O que as seguradoras cibernéticas estão procurando?
As tecnologias que as seguradoras cibernéticas procuram incluem práticas padrão de segurança cibernética, como procedimentos de backup e restauração, além de treinamento regular de cibersegurança para os funcionários. No que diz respeito ao que torna uma empresa mais segurável, a adoção de tecnologias avançadas é crucial. Isso inclui o gerenciamento de vulnerabilidades e patches, a segmentação de rede em conformidade com os princípios de zero trust, a detecção e resposta de endpoints (EDR), e o uso de soluções de gerenciamento de eventos e informações de segurança (SIEM).
Para ambientes em que as empresas não possuem conhecimento interno para gerenciar soluções avançadas de cibersegurança, investir em serviços gerenciados, como detecção e resposta gerenciadas (MDR), é uma abordagem eficaz para reduzir significativamente o risco. Isso torna as empresas mais atraentes para os provedores de seguro cibernético.
A necessidade de que o seguro seja acessível a todos
O caminho para a obtenção do seguro pode ser complexo e exigir questionários extensivos pré-seguro e análise da postura de cibersegurança. Para muitas empresas menores, isso pode ser uma barreira, levando a uma baixa aceitação do mercado por parte das empresas que provavelmente se beneficiarão com o seguro.
De acordo com a NetDiligence, em 2022, a média das reivindicações de seguro para incidentes cibernéticos foi de cerca de R$900 mil, um valor significativo o suficiente para causar sérios prejuízos às finanças de uma empresa. Para tornar o seguro cibernético acessível até mesmo para pequenas empresas, o governo do Reino Unido implementou o plano Cyber Essentials. Esse programa permite que uma empresa adote práticas mínimas de cibersegurança e receba a certificação, além de uma apólice de seguro contra riscos cibernéticos no valor de R$162.500.
Para as empresas de pequeno e médio porte, o problema vai além do aspecto financeiro, envolvendo também a falta de recursos. A ausência de especialistas em resposta cibernética para lidar com as consequências de um ataque é uma questão crítica. Uma apólice de seguro cibernético pode ajudar a cobrir essa necessidade, oferecendo suporte especializado para garantir que a empresa retome suas operações o mais rapidamente possível. Fornecendo equipes de especialistas para uma resposta e recuperação eficientes, a seguradora pode minimizar as perdas financeiras e reduzir o tamanho de um possível sinistro. Além disso, a cobertura pode incluir acesso a consultoria jurídica, o que pode ajudar a reduzir reivindicações de multas regulatórias e minimizar o risco de ações judiciais coletivas.
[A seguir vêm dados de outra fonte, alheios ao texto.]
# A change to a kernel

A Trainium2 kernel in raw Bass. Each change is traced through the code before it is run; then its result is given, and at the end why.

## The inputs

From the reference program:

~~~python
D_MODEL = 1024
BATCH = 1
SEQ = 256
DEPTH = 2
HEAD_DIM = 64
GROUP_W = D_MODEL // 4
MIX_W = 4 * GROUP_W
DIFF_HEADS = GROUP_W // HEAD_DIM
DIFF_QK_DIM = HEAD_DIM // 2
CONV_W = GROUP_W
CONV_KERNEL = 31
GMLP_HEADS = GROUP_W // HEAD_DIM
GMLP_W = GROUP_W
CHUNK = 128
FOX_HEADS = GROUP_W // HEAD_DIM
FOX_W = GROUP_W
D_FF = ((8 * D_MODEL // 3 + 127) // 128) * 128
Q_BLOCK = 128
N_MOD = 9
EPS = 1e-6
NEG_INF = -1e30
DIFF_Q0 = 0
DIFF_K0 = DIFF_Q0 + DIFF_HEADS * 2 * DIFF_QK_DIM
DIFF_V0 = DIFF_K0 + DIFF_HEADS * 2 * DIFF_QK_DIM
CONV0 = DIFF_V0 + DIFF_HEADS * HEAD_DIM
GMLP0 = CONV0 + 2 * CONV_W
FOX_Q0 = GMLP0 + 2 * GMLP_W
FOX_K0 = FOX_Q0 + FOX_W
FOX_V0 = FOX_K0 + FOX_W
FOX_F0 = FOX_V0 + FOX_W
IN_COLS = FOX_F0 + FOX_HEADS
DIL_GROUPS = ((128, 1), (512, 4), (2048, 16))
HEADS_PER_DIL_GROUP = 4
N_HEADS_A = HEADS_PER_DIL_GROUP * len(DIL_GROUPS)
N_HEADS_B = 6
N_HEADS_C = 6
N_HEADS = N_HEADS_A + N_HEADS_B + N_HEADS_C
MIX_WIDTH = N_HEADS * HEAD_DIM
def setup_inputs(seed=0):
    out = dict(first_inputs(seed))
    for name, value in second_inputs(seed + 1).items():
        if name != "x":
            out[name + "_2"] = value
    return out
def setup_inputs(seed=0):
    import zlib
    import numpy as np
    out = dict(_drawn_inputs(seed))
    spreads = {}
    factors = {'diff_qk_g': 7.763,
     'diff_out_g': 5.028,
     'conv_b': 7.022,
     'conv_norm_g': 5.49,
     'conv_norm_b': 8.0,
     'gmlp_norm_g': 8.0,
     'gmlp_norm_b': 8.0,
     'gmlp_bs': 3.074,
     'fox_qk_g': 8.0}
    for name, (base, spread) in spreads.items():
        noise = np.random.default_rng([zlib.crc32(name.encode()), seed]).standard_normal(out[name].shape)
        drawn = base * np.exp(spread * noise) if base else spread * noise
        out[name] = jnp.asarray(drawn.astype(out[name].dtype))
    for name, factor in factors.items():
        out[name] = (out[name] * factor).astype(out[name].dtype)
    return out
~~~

Outras partes afetadas por um ataque cibernético são os clientes de uma empresa, sejam eles consumidores ou outras empresas. Esses clientes esperam que suas transações e dados compartilhados estejam seguros. É cada vez mais comum encontrar cláusulas nos contratos e acordos entre empresas que exigem cobertura de terceiros em caso de vazamento de dados. Esse é mais um motivo para que as empresas considerem a contratação de um seguro contra riscos cibernéticos, caso ainda não o tenham.
O seguro contra riscos cibernéticos deve ser a nova norma
A mudança para um ambiente mais digital observada em todo o mundo significa que os ataques cibernéticos são uma realidade dos negócios atuais. Manter uma boa postura de cibersegurança e compensar o risco com uma apólice de seguro contra riscos cibernéticos é agora um custo dos negócios, da mesma forma que as empresas fazem seguro contra incêndio e roubo.
Este post é o primeiro de uma série que aborda o seguro cibernético e sua relevância. As próximas publicações se aprofundarão em sua governança, legalidades, riscos futuros e na inegável vantagem comercial de obter cobertura cibernética no ambiente de risco atual.